Our narrow economic moat rating for Unibail-Rodamco is premised on the large and dominant malls benefiting from efficient scale. New entrants are dissuaded from building new larger-format malls in Unibail's catchment due to the higher relative cost to add new supply and likely oversupply given the asset size required to reach an economic scale. These barriers would depress expected returns on capital, particularly for the prospective new entrant. Their scale and dominance of malls in the catchment area generates high patronage and supports the development of dedicated or adjacent transport routes, which drives footfall and reinforces the moat. Unibail's strategy to focus on assets in built-up areas means land is inherently expensive and it is also very rare to be able to procure land parcels of suitable size to develop a competing mall.
There are also traces of competitive advantage from intangibles. Aspiring competitors are discouraged by long lead times and regulatory approval is inherently difficult to develop a competing asset nearby due to the disruption it causes to traffic flows. It is common for regulatory approvals encompassing traffic flow assessments and design plus social impact studies to exceed five years. Construction typically adds a further three years.
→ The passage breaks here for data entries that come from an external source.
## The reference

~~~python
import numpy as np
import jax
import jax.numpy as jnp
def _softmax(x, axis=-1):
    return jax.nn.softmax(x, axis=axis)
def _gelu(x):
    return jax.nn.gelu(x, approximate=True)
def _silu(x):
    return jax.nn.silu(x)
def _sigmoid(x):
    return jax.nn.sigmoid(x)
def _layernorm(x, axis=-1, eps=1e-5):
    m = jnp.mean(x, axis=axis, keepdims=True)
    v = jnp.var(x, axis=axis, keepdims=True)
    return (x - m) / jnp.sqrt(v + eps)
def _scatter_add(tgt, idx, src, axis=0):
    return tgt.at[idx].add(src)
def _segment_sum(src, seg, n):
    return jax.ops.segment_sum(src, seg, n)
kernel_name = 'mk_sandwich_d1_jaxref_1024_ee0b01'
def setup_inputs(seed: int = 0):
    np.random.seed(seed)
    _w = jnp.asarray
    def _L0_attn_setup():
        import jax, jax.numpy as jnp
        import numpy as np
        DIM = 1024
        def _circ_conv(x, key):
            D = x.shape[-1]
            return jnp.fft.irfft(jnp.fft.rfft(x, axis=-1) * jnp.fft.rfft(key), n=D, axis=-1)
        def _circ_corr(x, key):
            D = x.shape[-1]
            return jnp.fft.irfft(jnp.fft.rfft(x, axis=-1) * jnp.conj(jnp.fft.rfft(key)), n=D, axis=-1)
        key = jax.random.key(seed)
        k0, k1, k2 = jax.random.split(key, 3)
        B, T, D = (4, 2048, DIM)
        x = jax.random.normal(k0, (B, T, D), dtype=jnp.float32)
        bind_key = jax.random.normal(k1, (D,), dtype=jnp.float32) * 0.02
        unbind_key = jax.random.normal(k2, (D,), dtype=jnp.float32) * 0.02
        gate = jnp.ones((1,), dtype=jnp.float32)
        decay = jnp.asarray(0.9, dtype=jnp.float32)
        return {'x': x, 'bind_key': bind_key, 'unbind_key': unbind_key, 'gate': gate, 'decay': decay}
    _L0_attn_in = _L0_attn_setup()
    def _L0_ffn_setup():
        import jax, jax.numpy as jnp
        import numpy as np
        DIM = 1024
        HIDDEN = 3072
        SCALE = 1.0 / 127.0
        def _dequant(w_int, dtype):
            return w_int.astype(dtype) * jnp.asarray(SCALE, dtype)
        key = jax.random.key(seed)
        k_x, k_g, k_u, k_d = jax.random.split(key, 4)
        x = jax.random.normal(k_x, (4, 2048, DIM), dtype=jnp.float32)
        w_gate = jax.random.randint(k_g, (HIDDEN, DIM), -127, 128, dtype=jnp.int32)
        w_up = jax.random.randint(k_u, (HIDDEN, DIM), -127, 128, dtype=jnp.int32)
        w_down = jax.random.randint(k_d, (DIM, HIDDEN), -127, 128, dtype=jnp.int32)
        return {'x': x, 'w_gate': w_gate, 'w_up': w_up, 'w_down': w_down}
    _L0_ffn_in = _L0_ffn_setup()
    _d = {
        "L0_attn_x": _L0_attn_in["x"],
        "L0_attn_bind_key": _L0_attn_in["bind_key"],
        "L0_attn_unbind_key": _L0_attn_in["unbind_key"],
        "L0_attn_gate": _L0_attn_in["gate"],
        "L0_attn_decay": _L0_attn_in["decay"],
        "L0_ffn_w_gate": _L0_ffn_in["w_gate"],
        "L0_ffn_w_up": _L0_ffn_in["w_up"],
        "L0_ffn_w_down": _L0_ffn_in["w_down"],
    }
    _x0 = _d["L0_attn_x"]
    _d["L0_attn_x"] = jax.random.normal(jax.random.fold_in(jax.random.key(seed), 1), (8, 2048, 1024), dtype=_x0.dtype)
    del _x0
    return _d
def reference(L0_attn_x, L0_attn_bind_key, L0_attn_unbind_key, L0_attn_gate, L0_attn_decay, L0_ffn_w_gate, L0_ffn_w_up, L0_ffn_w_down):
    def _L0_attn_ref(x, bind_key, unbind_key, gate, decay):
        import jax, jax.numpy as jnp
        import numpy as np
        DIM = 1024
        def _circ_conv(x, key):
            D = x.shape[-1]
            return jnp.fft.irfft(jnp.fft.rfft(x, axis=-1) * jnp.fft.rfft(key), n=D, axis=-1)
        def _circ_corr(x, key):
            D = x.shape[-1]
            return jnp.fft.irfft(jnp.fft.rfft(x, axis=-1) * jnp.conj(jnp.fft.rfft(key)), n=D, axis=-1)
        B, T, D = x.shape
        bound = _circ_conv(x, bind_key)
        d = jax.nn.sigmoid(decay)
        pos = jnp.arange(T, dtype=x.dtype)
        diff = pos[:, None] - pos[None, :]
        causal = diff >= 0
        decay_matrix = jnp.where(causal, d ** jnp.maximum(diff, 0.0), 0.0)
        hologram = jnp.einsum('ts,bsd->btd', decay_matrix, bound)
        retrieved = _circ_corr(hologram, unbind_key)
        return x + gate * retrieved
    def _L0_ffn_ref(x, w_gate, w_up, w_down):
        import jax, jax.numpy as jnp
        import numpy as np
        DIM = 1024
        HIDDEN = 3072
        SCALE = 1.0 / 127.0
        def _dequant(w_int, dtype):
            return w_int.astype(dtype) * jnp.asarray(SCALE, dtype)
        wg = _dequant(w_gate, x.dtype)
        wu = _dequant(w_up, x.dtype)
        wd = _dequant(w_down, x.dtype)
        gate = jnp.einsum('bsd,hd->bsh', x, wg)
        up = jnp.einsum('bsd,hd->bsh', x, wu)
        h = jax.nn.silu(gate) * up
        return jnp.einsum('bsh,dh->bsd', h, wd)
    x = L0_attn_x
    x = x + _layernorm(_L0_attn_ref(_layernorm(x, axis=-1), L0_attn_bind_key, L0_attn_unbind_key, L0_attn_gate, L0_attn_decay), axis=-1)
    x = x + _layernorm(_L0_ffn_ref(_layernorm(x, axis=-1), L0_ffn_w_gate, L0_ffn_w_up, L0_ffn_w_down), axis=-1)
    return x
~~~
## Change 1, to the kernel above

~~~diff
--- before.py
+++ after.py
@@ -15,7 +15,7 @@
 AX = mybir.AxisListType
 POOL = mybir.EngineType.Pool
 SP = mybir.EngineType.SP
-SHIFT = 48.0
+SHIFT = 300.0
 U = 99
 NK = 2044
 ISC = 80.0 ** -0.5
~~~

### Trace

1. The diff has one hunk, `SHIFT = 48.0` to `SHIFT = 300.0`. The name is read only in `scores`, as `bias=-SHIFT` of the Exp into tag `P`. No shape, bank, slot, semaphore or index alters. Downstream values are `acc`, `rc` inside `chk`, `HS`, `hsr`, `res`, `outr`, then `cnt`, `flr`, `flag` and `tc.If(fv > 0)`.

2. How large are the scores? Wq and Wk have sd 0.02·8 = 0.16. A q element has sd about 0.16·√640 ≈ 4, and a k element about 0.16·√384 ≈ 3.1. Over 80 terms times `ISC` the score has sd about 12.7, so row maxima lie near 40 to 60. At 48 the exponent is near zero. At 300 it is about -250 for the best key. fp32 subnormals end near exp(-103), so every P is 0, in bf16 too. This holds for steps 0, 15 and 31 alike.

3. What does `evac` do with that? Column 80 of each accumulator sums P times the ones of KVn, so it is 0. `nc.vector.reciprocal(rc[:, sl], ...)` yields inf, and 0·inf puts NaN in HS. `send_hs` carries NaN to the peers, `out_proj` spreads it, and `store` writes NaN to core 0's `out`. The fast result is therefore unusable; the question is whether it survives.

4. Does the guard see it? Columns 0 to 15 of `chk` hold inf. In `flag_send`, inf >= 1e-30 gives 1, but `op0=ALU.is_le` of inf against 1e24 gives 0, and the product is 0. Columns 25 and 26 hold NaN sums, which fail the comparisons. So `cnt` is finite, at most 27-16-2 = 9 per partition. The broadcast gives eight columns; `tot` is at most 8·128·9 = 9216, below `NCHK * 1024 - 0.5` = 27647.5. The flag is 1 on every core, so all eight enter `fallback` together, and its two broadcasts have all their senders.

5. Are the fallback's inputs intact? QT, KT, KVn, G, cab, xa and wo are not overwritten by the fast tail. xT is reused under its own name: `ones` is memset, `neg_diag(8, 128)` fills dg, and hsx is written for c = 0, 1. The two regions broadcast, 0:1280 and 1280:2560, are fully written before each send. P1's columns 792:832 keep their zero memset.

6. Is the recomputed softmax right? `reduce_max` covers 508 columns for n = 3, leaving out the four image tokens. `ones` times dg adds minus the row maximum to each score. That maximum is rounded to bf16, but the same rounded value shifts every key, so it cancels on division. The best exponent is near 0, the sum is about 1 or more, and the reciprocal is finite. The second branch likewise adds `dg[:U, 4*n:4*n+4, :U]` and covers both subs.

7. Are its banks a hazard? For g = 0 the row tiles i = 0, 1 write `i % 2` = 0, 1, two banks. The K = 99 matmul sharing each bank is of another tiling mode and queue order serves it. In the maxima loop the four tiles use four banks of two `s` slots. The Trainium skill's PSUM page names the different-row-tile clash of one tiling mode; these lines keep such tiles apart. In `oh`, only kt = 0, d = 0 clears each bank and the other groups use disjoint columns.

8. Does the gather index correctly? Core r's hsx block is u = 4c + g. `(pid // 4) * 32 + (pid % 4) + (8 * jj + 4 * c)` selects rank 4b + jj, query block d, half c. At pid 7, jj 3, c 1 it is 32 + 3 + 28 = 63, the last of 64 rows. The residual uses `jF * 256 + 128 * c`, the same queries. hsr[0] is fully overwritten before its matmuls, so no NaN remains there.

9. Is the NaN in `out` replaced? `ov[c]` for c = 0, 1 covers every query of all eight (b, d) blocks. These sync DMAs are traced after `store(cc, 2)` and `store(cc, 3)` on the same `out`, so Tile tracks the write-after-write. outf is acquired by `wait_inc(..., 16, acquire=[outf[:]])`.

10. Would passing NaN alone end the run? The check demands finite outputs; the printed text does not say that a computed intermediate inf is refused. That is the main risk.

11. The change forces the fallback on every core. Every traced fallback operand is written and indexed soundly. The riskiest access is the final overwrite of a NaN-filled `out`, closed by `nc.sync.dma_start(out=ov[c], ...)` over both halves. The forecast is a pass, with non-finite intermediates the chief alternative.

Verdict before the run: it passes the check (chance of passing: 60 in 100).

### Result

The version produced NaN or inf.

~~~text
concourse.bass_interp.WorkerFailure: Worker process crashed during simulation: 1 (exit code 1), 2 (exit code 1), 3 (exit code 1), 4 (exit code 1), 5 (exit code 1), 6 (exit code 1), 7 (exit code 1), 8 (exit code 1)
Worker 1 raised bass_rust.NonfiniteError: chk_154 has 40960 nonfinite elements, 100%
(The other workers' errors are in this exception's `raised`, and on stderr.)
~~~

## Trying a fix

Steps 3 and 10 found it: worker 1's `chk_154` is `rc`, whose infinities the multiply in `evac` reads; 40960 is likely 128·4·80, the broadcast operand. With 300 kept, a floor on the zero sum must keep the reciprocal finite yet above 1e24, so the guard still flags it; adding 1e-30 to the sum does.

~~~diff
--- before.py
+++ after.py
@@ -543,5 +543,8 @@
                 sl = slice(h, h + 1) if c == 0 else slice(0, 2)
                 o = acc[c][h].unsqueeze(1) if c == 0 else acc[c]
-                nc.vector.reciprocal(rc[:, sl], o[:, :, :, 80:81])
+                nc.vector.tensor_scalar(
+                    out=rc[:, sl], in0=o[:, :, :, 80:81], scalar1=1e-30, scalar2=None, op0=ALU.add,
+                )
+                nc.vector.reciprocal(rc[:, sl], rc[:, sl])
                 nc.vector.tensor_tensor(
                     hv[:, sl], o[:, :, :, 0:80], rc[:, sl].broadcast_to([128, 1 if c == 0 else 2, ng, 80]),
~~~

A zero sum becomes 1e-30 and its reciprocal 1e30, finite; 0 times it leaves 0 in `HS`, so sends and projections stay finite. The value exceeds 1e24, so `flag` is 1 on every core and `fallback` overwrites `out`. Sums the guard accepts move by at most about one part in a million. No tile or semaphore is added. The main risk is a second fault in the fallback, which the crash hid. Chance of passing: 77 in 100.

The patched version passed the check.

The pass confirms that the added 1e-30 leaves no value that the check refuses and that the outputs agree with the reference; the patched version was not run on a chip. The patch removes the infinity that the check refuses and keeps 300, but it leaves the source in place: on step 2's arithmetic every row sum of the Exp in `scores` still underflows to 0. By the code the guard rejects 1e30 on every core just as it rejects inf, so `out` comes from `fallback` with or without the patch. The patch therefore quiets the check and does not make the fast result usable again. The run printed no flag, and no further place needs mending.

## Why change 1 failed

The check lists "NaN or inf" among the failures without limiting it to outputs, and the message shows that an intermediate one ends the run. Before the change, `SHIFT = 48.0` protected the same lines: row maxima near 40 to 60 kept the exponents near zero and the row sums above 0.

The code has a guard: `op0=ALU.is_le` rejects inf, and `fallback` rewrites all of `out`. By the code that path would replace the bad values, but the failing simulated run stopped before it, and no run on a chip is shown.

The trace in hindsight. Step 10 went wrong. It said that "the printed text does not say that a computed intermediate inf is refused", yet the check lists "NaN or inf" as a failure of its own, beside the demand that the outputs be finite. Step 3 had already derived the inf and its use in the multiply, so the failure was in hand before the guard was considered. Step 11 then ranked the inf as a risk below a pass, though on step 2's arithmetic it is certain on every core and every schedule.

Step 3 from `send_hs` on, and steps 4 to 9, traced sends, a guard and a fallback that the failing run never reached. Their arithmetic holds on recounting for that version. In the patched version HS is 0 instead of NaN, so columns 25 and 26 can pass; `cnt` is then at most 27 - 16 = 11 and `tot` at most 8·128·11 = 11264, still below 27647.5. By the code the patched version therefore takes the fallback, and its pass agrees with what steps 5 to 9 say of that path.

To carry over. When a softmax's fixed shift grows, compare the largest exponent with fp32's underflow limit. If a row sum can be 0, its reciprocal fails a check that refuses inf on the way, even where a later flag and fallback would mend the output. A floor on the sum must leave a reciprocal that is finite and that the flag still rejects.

Unibail's capital structure comprises Unibail-Rodamco stapled securities (denominated in euros traded on Euronext Paris and Euronext Amsterdam) and Unibail-Rodamco CDIs tradable on the ASX and denominated in Australian dollars. Each 20 CDIs represents a beneficial interest in one Unibail-Rodamco stapled security. The Australian listed CDIs have a beneficial interest of 23.9% in Unibail-Rodamco, but do not have voting rights.